## Input data
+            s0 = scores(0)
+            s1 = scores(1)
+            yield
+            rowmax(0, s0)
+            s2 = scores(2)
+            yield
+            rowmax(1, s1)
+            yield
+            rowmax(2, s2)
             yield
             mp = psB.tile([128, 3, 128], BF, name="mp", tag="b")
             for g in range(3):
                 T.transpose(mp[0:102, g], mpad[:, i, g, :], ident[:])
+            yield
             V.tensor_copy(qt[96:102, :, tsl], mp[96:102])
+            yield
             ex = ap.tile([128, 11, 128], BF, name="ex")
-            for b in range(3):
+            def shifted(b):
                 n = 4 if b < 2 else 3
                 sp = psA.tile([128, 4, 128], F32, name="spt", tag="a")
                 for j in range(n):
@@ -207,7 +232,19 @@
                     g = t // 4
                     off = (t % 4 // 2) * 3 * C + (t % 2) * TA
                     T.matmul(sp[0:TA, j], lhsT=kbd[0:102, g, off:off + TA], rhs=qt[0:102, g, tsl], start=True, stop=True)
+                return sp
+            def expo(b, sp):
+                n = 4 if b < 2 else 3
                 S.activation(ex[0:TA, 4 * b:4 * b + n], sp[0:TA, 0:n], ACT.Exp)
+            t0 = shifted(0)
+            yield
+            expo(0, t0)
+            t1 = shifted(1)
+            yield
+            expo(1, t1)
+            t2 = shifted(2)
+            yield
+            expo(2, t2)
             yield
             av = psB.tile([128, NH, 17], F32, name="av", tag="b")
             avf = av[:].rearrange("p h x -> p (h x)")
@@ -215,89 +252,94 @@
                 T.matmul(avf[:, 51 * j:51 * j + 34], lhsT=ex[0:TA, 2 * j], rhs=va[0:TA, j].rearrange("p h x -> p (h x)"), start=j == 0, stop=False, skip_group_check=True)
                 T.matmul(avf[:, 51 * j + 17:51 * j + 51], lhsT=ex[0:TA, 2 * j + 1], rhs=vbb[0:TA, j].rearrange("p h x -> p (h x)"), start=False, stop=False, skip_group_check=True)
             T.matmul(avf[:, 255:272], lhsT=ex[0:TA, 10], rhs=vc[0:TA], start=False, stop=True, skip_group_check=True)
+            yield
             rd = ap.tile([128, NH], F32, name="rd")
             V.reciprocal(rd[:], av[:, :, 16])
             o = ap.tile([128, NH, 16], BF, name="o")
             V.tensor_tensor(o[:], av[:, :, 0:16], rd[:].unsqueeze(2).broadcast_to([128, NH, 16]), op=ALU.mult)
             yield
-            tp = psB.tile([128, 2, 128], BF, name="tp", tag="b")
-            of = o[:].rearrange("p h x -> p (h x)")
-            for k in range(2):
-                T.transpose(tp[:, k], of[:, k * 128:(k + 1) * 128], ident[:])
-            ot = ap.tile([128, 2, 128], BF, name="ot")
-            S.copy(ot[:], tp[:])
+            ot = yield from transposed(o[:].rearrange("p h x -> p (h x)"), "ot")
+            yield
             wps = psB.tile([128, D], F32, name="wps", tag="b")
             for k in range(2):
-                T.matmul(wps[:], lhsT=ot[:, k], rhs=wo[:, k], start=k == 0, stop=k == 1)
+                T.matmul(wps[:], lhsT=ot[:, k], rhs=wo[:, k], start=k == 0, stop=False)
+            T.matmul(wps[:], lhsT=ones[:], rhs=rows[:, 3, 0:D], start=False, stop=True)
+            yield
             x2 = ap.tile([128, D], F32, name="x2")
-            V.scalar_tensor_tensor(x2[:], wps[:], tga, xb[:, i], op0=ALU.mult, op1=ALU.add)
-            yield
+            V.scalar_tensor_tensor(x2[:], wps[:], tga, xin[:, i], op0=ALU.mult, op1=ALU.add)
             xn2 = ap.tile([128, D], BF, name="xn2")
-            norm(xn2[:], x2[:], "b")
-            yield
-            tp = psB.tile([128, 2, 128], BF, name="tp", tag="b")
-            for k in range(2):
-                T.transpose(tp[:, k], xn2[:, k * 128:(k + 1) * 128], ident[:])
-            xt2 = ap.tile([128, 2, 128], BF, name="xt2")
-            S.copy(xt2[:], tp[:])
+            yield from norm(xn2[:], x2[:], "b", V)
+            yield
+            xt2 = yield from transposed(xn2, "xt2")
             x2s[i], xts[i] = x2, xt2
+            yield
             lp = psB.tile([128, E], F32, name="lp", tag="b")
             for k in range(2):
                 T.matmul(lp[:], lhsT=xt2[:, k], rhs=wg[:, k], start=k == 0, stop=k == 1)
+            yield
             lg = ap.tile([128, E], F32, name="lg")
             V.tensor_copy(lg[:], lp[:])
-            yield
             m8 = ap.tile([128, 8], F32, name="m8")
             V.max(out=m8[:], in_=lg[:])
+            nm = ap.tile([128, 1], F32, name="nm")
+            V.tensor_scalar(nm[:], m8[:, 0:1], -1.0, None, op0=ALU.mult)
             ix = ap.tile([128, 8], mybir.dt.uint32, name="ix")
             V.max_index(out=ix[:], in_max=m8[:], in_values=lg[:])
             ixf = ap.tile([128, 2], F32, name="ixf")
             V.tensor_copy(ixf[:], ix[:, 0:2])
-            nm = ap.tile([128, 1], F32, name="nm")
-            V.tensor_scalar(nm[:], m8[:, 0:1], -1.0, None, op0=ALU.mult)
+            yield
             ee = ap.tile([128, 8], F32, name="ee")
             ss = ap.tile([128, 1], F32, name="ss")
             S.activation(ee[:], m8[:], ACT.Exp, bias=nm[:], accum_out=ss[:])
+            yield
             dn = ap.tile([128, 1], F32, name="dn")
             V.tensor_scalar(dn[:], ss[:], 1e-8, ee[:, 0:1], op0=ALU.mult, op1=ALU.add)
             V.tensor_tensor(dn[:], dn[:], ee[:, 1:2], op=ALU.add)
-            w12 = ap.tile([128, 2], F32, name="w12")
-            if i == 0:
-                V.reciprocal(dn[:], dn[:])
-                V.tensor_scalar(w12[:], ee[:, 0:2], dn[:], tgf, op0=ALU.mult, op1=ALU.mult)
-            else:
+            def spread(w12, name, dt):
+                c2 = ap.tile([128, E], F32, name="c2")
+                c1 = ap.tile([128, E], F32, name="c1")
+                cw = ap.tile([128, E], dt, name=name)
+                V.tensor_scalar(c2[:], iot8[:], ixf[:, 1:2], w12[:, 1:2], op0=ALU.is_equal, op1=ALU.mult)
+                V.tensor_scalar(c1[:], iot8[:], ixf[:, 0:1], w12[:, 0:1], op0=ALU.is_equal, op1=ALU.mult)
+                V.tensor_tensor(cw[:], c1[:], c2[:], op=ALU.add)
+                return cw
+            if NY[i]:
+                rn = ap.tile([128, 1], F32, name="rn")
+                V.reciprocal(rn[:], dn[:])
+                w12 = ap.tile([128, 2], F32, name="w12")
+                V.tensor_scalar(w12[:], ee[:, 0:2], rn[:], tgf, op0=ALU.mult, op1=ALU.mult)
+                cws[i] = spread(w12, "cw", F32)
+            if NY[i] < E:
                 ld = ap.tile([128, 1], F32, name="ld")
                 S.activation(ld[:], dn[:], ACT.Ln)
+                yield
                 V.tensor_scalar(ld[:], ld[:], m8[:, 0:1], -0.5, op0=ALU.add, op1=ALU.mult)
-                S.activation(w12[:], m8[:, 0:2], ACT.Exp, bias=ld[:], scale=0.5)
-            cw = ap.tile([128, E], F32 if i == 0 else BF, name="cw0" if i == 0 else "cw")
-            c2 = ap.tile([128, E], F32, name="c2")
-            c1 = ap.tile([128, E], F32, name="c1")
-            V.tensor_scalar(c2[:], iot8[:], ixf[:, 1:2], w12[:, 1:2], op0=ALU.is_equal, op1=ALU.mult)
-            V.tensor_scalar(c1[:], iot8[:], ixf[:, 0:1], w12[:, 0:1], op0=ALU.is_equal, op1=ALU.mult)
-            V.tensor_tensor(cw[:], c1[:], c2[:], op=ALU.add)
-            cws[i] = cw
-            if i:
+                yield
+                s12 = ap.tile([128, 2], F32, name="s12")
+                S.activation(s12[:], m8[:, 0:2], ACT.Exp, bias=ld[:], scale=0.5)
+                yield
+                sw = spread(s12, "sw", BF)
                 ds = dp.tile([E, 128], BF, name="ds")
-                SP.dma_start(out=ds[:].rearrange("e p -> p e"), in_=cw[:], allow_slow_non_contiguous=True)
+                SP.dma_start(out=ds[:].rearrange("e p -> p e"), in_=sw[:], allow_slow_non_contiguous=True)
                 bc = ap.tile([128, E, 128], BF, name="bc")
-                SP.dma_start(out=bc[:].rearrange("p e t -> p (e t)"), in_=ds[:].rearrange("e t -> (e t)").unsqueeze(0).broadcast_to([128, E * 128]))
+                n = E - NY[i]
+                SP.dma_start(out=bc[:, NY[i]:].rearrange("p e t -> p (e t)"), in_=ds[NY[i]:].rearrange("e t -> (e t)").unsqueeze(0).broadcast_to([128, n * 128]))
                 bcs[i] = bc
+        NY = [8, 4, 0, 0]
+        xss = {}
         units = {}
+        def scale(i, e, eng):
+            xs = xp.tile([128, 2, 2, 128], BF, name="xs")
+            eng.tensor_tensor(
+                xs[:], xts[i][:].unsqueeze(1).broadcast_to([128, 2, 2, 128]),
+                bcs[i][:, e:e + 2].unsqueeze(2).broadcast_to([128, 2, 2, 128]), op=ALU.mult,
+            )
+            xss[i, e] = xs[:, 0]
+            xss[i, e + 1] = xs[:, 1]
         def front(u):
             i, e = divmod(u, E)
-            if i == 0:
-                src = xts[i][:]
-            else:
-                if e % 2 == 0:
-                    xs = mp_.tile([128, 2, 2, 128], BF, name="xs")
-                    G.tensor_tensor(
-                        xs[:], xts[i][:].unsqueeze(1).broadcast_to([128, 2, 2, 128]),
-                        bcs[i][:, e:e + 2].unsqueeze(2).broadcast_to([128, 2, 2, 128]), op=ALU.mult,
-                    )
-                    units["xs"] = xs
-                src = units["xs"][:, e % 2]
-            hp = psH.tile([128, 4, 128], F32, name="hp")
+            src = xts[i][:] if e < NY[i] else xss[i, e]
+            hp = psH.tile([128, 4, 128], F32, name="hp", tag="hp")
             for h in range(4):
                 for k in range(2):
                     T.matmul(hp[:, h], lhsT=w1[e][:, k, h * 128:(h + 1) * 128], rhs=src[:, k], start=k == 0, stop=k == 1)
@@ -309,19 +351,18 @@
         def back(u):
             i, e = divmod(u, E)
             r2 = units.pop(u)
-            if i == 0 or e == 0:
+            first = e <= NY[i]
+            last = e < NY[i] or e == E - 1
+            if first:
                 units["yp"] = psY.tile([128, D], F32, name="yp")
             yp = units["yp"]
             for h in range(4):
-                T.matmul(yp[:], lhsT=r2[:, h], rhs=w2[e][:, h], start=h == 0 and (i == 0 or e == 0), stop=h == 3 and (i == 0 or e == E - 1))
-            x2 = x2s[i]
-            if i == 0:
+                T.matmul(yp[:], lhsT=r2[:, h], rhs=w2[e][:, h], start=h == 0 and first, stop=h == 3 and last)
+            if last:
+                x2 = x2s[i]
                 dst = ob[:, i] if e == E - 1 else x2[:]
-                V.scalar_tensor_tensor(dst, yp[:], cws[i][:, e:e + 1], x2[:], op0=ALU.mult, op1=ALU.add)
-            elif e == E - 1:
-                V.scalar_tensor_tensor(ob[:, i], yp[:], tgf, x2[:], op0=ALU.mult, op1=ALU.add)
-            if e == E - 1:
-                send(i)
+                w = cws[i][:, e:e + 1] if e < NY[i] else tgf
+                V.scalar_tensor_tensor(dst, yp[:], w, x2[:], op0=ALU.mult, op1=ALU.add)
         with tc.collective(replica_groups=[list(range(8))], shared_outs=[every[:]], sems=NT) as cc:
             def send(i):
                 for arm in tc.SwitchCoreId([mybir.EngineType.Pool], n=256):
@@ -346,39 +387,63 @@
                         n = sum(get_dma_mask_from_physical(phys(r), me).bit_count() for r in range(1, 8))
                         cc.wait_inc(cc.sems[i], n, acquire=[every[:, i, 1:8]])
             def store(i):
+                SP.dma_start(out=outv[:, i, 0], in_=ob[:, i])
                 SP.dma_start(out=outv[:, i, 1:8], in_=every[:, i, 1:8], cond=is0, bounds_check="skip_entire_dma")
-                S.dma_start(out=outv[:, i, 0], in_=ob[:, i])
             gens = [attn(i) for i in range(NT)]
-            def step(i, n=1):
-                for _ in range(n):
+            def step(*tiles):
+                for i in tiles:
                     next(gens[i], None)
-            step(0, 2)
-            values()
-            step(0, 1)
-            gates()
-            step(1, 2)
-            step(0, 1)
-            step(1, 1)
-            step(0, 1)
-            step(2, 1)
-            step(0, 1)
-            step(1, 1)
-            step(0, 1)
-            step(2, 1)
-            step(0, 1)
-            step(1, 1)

## Prompt
For the lines above, output exactly those from the line containing "T.transpose(mp[0:102, g], mpad[:, i, g, :], ident[:])" through the line containing "off = (t % 4", and skip the others.

## Exercise result
                 T.transpose(mp[0:102, g], mpad[:, i, g, :], ident[:])
+            yield
             V.tensor_copy(qt[96:102, :, tsl], mp[96:102])
+            yield
             ex = ap.tile([128, 11, 128], BF, name="ex")
-            for b in range(3):
+            def shifted(b):
                 n = 4 if b < 2 else 3
                 sp = psA.tile([128, 4, 128], F32, name="spt", tag="a")
                 for j in range(n):
@@ -207,7 +232,19 @@
                     g = t // 4
                     off = (t % 4 // 2) * 3 * C + (t % 2) * TA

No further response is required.